Ich sah ihn, Julian. Mit einer Frau. Händchen haltend. Gemeinsam betreten sie sein Haus. Er lebt also. Und hat eine andere. Hat mich einfach alleine gelassen. Er war doch dabei. Er war doch auch am Unfall beteiligt. Wie kann er mich einfach so hintergehen. Nicht einmal hat er mich besucht. Er hätte es mir wenigstens sagen können. Ich bin gerade einfach nur Unfassbar wütend, enttäuscht und Zerbrochen zugleich. Und was ist mit Jannis? Er wusste es bestimmt die ganze Zeit und hat mich ebenfalls im Stich gelassen. Zu einem Zeitpunkt wo man glaubt, Freunde seien füreinander da, lassen sie dich einfach fallen. Da ich derzeit nichts außer mir selber besitze, gibt es nur eine einzige Möglichkeit um wenigstens ein paar Klamotten zu haben. Ich muss zu Jannis und Julian. Dort habe ich noch einiges von mir liegen, zumindest wenn das nicht auch schon weg ist wie alles andere was ich besitze. Aber schaffe ich es, einfach so darüber zu gehen? Ich muss es, mir bleibt keine andere Wahl.

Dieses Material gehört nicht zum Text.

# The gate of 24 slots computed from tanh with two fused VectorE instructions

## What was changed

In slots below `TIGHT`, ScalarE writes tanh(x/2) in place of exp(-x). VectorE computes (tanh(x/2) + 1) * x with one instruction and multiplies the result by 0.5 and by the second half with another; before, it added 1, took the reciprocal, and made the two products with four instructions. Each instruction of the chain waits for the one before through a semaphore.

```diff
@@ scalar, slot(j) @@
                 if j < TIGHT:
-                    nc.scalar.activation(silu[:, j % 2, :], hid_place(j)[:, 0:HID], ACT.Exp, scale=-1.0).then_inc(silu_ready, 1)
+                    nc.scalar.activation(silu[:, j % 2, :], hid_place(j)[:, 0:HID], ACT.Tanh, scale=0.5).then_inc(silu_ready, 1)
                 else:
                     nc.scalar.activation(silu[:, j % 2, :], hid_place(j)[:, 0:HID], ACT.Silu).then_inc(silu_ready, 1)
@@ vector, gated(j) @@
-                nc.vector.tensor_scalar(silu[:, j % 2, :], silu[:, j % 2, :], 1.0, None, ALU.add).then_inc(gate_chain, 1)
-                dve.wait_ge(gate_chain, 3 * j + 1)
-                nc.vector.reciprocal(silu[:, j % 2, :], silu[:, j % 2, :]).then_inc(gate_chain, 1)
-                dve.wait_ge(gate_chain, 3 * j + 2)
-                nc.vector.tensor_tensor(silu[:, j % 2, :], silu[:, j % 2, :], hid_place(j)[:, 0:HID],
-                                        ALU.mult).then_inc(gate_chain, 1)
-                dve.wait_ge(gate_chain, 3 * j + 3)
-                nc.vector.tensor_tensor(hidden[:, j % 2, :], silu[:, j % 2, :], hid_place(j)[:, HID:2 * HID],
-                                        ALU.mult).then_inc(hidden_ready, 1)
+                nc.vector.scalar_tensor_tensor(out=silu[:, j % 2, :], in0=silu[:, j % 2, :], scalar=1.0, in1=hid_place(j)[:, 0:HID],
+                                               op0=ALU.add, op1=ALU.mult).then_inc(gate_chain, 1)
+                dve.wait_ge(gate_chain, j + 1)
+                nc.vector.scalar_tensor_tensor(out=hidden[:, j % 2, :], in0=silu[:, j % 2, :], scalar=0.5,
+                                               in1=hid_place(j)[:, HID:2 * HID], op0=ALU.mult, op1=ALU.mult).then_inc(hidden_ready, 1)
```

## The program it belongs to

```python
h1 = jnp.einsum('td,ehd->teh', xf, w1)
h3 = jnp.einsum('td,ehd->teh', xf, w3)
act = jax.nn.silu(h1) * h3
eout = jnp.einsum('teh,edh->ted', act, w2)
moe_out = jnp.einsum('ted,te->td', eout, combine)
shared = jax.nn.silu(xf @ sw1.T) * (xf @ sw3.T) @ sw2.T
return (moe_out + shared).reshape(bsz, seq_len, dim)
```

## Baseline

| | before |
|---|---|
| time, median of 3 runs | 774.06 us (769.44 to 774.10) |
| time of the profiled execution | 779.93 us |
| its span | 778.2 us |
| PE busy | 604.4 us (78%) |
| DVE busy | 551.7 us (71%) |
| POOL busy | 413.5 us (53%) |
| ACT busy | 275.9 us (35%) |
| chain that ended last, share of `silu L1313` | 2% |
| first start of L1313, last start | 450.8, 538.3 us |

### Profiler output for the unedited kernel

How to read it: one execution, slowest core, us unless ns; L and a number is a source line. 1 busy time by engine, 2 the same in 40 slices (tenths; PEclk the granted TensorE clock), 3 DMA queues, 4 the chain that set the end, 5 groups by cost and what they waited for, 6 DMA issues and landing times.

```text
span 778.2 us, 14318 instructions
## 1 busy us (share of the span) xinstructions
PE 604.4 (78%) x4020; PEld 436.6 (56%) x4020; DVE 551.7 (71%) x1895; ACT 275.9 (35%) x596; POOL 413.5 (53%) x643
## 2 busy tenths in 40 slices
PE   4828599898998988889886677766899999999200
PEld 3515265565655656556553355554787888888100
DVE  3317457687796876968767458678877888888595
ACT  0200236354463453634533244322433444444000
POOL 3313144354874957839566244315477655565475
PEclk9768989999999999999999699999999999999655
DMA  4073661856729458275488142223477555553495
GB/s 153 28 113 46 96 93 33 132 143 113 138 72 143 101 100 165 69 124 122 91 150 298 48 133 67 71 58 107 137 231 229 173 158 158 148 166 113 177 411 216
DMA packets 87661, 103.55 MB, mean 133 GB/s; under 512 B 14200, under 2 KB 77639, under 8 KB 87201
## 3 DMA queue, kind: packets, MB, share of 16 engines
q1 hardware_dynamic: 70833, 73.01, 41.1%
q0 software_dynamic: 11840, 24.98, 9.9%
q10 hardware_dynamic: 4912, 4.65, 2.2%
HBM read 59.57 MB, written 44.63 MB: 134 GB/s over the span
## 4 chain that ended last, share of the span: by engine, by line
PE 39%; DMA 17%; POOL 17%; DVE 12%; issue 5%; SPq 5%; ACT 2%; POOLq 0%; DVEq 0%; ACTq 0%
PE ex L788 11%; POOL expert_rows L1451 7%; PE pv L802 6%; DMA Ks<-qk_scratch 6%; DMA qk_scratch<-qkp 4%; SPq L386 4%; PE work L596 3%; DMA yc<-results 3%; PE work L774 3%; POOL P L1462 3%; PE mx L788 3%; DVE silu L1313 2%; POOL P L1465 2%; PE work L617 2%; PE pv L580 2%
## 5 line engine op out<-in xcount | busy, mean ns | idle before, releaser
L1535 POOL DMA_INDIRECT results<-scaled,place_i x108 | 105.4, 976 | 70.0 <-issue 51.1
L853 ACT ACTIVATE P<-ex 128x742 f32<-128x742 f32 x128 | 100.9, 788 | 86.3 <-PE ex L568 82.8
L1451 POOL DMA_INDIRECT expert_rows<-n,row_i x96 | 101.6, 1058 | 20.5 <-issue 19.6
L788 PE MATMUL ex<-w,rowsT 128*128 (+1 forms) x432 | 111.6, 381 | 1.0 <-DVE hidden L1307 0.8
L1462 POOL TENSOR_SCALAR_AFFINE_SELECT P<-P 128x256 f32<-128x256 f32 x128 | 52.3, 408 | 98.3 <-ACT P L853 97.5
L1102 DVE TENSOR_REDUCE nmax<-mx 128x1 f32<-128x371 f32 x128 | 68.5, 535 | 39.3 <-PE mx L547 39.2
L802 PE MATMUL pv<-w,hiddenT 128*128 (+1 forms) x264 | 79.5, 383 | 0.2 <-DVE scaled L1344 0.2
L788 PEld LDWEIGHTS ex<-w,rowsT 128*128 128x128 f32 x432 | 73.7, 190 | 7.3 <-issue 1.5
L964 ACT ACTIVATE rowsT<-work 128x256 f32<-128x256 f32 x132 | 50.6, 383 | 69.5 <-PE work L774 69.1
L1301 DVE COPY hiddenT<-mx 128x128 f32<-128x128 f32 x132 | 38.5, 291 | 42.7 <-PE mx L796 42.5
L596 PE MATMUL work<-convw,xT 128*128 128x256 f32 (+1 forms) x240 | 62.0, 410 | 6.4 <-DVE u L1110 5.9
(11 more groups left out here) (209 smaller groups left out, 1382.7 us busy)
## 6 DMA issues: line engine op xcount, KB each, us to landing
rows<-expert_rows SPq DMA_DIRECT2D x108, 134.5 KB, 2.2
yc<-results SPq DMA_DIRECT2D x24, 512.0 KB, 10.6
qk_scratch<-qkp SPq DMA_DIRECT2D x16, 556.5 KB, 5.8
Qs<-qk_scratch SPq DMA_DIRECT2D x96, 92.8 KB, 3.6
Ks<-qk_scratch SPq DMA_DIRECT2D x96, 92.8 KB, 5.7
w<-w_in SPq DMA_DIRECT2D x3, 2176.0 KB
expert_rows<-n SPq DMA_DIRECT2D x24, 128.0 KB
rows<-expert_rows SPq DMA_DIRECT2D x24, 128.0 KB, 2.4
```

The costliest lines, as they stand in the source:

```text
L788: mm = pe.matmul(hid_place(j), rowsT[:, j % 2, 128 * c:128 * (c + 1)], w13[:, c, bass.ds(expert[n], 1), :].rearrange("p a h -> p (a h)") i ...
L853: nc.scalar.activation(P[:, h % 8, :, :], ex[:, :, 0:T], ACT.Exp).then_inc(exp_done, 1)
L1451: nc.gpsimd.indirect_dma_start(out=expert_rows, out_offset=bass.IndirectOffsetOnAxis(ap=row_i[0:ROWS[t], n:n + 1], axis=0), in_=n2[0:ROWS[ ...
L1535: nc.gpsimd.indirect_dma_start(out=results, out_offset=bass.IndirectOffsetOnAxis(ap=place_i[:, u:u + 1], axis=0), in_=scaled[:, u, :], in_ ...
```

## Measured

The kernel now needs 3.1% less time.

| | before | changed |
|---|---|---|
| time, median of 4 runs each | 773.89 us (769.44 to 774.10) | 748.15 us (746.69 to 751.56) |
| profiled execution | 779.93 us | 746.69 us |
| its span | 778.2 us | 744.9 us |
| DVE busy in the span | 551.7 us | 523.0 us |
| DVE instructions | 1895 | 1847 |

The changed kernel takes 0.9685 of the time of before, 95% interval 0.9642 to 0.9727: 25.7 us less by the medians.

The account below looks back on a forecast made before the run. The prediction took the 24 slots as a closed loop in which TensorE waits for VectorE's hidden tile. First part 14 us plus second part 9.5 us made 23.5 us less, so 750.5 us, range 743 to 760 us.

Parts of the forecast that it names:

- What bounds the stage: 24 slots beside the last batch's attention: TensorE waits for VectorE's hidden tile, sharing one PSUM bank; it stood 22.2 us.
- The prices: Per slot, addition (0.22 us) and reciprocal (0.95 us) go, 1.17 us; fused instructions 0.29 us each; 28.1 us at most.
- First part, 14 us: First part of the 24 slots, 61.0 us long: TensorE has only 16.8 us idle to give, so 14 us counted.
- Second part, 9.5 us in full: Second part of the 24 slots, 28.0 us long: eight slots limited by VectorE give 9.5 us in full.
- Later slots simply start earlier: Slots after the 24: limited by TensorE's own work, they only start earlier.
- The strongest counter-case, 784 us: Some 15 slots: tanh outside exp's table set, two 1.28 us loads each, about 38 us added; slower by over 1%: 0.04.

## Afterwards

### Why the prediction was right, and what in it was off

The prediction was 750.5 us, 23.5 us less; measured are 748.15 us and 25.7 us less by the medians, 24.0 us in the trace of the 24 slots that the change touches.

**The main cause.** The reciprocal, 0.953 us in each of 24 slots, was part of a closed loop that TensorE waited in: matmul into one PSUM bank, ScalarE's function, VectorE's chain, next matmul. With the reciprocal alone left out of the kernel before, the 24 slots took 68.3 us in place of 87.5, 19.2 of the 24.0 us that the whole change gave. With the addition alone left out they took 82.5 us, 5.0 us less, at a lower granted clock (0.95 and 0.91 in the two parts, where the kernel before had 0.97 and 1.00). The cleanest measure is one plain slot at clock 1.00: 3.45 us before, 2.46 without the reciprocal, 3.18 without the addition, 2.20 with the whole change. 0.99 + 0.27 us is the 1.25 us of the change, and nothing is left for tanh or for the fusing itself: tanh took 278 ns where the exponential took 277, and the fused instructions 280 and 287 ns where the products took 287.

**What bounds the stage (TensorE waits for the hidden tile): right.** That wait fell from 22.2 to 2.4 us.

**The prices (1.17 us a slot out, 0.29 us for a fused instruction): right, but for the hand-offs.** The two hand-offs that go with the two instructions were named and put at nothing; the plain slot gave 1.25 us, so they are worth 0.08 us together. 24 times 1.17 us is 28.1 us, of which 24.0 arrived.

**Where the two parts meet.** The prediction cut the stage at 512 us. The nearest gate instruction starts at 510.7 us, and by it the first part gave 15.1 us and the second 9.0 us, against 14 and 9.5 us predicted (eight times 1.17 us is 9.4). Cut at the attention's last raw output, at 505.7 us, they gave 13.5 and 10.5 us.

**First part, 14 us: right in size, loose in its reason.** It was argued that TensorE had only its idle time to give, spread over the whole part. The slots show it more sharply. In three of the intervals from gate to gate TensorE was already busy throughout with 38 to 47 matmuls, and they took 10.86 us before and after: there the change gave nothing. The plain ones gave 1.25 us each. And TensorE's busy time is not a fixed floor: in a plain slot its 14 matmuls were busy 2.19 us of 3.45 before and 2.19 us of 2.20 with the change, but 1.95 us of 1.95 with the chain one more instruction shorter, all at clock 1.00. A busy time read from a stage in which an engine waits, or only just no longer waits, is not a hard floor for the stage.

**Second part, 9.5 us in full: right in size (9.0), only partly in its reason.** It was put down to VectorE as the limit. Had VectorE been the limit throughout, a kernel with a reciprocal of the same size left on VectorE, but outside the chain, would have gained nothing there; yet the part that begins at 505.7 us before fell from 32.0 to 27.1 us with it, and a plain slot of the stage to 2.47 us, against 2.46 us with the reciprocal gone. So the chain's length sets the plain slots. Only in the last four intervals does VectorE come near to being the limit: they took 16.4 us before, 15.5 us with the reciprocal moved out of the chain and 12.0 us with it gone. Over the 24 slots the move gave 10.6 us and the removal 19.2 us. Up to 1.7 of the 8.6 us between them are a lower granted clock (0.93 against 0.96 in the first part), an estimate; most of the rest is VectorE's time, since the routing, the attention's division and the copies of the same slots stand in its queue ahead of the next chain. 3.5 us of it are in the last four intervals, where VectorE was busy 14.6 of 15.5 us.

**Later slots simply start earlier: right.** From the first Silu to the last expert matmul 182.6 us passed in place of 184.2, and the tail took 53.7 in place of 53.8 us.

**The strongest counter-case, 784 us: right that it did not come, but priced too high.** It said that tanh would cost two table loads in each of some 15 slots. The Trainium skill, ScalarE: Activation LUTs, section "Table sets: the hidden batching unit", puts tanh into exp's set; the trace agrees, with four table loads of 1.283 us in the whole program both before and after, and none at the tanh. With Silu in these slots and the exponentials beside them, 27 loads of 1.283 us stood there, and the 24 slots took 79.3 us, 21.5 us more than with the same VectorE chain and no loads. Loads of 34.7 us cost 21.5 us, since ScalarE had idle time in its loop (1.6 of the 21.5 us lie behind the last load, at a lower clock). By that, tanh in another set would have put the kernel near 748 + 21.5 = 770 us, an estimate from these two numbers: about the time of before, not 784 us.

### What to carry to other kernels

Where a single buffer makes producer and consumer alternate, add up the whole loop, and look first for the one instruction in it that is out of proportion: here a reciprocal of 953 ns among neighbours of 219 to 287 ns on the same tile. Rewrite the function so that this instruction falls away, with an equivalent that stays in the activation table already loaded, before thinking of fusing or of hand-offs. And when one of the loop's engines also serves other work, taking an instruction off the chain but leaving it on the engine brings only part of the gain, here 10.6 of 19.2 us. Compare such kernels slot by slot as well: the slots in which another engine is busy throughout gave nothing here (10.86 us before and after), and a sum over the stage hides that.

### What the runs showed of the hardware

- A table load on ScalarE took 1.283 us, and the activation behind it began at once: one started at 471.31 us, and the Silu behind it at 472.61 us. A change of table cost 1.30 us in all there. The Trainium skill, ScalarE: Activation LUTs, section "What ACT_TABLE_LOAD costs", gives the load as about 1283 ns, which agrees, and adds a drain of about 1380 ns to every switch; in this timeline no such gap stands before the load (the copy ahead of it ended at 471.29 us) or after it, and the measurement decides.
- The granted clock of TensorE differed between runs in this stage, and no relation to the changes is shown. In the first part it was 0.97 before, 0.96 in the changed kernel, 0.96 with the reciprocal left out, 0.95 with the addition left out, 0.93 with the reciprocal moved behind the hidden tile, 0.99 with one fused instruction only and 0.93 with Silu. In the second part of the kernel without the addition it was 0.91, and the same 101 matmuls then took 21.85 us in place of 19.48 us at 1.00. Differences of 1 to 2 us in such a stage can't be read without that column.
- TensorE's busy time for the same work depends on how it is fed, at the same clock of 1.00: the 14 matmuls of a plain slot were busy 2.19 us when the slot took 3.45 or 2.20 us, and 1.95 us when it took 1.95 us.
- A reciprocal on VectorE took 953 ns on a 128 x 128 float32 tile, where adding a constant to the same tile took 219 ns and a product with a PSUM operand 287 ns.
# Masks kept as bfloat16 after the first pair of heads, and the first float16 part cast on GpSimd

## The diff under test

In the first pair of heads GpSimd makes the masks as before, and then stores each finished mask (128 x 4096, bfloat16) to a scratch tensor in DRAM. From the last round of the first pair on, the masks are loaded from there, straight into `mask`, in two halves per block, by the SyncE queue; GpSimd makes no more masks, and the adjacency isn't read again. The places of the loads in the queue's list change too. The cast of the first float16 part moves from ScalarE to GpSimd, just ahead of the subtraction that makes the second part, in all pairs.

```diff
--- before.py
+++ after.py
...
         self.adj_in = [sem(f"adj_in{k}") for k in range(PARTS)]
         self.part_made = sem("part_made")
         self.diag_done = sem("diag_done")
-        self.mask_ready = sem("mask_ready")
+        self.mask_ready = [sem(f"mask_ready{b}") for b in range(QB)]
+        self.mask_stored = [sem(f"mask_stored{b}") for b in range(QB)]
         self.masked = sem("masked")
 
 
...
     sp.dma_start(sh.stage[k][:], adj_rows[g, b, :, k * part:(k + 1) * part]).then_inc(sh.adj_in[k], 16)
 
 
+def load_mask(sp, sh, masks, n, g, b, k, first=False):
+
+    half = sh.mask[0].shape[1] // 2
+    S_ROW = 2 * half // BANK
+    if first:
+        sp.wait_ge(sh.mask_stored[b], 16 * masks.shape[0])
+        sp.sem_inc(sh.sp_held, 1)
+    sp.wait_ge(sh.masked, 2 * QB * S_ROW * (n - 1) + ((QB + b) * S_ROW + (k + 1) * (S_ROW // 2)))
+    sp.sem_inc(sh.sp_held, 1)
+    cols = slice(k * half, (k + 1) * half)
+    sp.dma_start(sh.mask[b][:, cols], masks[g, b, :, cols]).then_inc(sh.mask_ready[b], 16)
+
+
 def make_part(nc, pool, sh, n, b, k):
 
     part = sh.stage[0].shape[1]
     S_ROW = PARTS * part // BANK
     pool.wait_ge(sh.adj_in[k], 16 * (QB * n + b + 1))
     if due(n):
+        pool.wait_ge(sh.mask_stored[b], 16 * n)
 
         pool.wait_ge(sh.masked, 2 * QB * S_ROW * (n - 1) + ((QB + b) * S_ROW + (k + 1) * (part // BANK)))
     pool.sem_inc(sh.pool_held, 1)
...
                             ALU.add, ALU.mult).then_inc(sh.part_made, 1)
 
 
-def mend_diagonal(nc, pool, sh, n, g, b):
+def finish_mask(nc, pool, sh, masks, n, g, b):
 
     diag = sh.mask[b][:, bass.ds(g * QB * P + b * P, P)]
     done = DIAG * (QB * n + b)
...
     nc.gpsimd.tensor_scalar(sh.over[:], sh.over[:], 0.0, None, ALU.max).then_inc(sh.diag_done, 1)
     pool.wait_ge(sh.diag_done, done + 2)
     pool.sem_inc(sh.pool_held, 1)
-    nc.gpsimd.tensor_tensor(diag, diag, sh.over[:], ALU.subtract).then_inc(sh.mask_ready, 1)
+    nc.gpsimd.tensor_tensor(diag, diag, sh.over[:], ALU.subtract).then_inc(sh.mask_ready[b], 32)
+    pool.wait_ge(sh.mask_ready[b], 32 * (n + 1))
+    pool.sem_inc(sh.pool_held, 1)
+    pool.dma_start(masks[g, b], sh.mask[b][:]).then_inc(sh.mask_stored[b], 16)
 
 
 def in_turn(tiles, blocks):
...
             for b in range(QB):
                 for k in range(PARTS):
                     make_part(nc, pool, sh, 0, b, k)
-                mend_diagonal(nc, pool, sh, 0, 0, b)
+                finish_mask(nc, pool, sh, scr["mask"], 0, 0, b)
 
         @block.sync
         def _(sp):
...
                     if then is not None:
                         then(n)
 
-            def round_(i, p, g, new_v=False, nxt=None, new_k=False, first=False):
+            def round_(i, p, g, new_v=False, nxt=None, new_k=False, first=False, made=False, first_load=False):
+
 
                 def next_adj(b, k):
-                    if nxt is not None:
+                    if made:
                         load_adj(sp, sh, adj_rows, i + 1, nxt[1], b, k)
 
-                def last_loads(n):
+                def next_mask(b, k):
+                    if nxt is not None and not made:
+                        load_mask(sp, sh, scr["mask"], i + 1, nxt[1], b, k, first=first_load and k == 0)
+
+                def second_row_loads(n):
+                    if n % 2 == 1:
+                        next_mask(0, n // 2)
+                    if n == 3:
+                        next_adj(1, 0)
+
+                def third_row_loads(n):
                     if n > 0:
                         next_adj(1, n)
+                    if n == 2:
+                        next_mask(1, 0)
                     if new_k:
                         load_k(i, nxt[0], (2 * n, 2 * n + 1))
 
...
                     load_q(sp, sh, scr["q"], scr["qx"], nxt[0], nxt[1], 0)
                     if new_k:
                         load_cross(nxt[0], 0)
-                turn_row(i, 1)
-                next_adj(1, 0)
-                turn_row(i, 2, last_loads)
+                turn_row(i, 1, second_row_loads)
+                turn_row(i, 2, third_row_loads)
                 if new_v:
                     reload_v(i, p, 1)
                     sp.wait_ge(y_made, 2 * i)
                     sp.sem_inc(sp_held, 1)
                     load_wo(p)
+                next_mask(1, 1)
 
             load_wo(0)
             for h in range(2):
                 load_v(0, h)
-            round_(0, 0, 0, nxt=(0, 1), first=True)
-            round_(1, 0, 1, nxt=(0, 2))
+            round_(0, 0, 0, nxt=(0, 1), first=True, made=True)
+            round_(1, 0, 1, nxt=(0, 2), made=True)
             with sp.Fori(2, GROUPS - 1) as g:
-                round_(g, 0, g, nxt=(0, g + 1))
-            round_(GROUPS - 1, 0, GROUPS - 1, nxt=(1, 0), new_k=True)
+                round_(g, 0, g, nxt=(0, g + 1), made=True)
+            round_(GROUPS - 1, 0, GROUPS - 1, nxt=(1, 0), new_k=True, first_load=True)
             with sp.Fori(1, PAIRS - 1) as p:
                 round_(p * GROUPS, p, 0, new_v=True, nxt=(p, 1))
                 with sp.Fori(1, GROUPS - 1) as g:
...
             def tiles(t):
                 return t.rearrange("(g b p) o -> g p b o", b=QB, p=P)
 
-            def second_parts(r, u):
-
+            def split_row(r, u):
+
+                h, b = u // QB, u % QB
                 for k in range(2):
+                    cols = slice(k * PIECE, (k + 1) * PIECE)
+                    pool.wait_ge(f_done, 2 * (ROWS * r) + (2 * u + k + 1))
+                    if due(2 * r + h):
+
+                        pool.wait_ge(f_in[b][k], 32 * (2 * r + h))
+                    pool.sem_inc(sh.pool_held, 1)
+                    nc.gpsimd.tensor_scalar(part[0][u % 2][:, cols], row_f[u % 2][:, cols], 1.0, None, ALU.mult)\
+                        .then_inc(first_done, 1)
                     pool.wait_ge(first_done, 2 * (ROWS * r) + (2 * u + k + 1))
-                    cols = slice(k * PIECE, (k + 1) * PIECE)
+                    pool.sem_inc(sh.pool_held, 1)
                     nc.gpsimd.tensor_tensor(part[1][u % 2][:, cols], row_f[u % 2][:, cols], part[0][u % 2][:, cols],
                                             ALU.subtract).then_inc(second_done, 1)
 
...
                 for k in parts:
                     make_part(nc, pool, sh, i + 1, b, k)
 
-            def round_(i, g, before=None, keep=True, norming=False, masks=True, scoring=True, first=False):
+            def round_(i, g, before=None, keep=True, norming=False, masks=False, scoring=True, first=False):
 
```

Ich wische mir noch schnell die Tränen aus dem Gesicht, ehe ich zu den beiden rüber laufe und Klingel. Zu meinem Bewundern öffnet mir noch Jannis oder Julian die Tür, sondern die Frau mit der Julian kurz vorher erst reingegangen ist.
„Kann ich dir irgendwie helfen?" fragt sie Arrogant und schaut mich von oben bis unten abwertend an.
„Du bestimmt nicht" sage ich und laufe strikt an ihr vorbei.
„Jannis, Jule, hier ist so eine verrückte die einfach ins Haus stürmt!" schreit sie durch das ganze Haus.
Ich versuche ihre Worte einfach zu ignorieren und laufe strikt ins Badezimmer, um mir dort meine Sachen zu holen.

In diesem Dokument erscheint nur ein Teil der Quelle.